[Items listed in a dataset]

________________________

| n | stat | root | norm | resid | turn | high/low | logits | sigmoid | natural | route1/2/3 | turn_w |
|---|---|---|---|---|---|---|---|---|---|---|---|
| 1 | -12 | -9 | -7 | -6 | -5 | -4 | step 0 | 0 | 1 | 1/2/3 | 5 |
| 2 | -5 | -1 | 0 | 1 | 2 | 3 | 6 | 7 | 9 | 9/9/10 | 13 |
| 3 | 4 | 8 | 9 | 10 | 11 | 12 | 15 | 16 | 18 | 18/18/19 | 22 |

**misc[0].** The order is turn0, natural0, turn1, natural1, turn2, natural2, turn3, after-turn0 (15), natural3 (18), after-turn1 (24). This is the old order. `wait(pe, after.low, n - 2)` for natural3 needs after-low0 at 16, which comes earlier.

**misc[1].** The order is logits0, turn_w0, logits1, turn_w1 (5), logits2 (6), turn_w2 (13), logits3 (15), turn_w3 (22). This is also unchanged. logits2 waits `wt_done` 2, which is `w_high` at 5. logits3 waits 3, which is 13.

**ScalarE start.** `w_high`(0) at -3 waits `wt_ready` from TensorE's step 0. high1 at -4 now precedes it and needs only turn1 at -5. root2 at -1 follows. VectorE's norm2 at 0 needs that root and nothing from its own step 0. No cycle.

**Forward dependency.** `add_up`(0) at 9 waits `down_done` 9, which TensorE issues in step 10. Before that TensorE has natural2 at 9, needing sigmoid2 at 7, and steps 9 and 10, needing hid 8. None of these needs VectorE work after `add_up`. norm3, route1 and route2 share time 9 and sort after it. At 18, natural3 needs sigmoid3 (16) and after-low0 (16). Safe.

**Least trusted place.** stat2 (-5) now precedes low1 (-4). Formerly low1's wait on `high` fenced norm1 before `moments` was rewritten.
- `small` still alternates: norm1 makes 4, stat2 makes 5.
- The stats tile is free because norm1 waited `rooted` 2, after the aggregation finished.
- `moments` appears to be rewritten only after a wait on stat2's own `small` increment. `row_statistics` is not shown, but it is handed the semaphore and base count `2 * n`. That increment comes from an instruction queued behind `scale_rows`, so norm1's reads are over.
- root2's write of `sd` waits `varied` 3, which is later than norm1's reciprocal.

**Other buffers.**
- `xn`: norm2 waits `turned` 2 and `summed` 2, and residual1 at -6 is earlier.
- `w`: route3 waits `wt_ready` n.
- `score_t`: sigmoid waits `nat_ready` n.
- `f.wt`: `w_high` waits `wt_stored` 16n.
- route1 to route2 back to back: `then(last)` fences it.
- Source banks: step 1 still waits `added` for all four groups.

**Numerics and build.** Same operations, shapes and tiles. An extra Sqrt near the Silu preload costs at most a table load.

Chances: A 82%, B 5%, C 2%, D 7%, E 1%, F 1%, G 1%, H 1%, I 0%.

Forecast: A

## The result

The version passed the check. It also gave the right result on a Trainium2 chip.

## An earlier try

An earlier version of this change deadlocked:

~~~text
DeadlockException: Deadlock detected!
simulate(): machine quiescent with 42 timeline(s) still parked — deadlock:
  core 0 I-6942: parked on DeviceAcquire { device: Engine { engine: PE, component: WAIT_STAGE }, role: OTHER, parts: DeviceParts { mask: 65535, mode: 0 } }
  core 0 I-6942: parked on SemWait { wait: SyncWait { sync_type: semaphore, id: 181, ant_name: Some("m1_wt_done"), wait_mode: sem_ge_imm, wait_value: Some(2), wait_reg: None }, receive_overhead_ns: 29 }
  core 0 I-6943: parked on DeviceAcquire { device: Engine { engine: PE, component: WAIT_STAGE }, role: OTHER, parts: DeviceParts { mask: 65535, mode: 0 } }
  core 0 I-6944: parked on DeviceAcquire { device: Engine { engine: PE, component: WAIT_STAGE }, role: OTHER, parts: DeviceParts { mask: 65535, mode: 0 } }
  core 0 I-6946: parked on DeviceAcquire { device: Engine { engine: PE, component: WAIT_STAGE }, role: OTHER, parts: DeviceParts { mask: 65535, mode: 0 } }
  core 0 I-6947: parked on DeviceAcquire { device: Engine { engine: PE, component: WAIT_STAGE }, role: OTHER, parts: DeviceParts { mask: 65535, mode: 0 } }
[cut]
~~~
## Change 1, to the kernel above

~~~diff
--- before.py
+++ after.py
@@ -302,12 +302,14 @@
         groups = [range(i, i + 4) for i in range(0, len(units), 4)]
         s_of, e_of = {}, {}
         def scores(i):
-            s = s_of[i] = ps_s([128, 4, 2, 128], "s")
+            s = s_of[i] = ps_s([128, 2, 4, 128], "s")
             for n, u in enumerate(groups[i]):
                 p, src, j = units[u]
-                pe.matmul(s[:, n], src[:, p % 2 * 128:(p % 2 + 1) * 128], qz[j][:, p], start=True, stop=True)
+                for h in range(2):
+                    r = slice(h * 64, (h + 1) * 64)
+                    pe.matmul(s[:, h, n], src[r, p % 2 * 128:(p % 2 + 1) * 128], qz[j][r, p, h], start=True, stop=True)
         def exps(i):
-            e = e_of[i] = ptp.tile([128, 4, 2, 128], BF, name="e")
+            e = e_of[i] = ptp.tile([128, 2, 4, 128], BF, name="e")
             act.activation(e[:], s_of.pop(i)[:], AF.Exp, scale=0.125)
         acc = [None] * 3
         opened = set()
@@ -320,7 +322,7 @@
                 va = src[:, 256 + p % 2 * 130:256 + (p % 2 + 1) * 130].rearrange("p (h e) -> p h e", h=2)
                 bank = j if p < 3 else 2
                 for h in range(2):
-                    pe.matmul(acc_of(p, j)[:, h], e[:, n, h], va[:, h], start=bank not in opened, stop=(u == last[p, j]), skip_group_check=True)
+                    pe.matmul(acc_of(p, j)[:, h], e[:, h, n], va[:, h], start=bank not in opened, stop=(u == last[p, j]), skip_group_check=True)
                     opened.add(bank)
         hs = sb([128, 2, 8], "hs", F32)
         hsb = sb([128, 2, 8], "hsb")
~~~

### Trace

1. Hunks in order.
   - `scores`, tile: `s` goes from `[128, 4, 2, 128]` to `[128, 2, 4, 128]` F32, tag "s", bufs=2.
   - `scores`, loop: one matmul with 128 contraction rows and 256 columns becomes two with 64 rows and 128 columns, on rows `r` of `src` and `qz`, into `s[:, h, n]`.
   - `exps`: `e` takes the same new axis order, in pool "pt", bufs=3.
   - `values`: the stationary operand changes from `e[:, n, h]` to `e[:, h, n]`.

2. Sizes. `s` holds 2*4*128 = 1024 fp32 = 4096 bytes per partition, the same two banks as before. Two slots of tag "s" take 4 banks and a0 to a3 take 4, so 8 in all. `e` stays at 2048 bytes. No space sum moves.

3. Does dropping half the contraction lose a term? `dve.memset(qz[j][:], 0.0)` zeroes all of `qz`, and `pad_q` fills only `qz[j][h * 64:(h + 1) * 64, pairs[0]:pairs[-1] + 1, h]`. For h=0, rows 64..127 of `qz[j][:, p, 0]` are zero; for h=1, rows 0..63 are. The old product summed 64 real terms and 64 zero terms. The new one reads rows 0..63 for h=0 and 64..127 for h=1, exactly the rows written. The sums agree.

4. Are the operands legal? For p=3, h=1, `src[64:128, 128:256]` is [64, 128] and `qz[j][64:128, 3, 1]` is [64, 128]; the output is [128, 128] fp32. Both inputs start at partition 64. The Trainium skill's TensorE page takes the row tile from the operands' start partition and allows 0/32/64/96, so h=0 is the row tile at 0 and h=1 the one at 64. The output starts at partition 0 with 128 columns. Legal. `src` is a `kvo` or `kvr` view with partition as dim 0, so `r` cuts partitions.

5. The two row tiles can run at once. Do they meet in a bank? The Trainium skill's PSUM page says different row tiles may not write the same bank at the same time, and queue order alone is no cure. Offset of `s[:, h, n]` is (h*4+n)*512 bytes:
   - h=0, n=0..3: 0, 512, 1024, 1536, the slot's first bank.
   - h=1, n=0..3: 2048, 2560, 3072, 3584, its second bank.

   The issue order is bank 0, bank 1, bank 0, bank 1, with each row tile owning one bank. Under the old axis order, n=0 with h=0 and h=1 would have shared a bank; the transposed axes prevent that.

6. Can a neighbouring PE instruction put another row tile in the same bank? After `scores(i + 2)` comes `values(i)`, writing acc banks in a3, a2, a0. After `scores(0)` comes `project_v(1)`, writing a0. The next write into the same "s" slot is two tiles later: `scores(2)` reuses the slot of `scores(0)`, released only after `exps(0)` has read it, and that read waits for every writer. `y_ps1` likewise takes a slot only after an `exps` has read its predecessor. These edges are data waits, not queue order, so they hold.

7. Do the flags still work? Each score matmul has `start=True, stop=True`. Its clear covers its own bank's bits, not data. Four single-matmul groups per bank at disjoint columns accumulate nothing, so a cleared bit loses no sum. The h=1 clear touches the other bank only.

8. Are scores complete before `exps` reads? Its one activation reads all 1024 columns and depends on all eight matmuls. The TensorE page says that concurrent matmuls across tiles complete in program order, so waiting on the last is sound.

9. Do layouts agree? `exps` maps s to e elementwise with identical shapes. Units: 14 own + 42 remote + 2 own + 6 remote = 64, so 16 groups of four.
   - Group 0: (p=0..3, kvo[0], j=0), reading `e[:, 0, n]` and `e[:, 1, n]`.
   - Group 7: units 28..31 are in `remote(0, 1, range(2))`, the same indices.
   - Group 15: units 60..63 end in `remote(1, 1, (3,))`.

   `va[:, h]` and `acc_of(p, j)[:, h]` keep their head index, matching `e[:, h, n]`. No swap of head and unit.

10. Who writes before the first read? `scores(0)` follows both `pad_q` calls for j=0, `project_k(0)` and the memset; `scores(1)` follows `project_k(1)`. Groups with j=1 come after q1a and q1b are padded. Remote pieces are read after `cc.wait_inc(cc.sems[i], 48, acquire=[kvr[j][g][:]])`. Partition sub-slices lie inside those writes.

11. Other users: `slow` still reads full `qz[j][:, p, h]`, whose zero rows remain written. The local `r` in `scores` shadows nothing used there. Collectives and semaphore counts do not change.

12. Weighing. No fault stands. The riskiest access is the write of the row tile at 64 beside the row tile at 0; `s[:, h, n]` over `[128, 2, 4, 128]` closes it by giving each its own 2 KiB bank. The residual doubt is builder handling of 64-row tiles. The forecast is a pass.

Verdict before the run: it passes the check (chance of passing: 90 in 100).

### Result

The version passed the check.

________________________

Problem requirements:
Which lines in the data hold the string "memset"? Copy each of them.

Written answer:
3. Does dropping half the contraction lose a term? `dve.memset(qz[j][:], 0.0)` zeroes all of `qz`, and `pad_q` fills only `qz[j][h * 64:(h + 1) * 64, pairs[0]:pairs[-1] + 1, h]`. For h=0, rows 64..127 of `qz[j][:, p, 0]` are zero; for h=1, rows 0..63 are. The old product summed 64 real terms and 64 zero terms. The new one reads rows 0..63 for h=0 and 64..127 for h=1, exactly the rows written. The sums agree.
10. Who writes before the first read? `scores(0)` follows both `pad_q` calls for j=0, `project_k(0)` and the memset; `scores(1)` follows `project_k(1)`. Groups with j=1 come after q1a and q1b are padded. Remote pieces are read after `cc.wait_inc(cc.sems[i], 48, acquire=[kvr[j][g][:]])`. Partition sub-slices lie inside those writes.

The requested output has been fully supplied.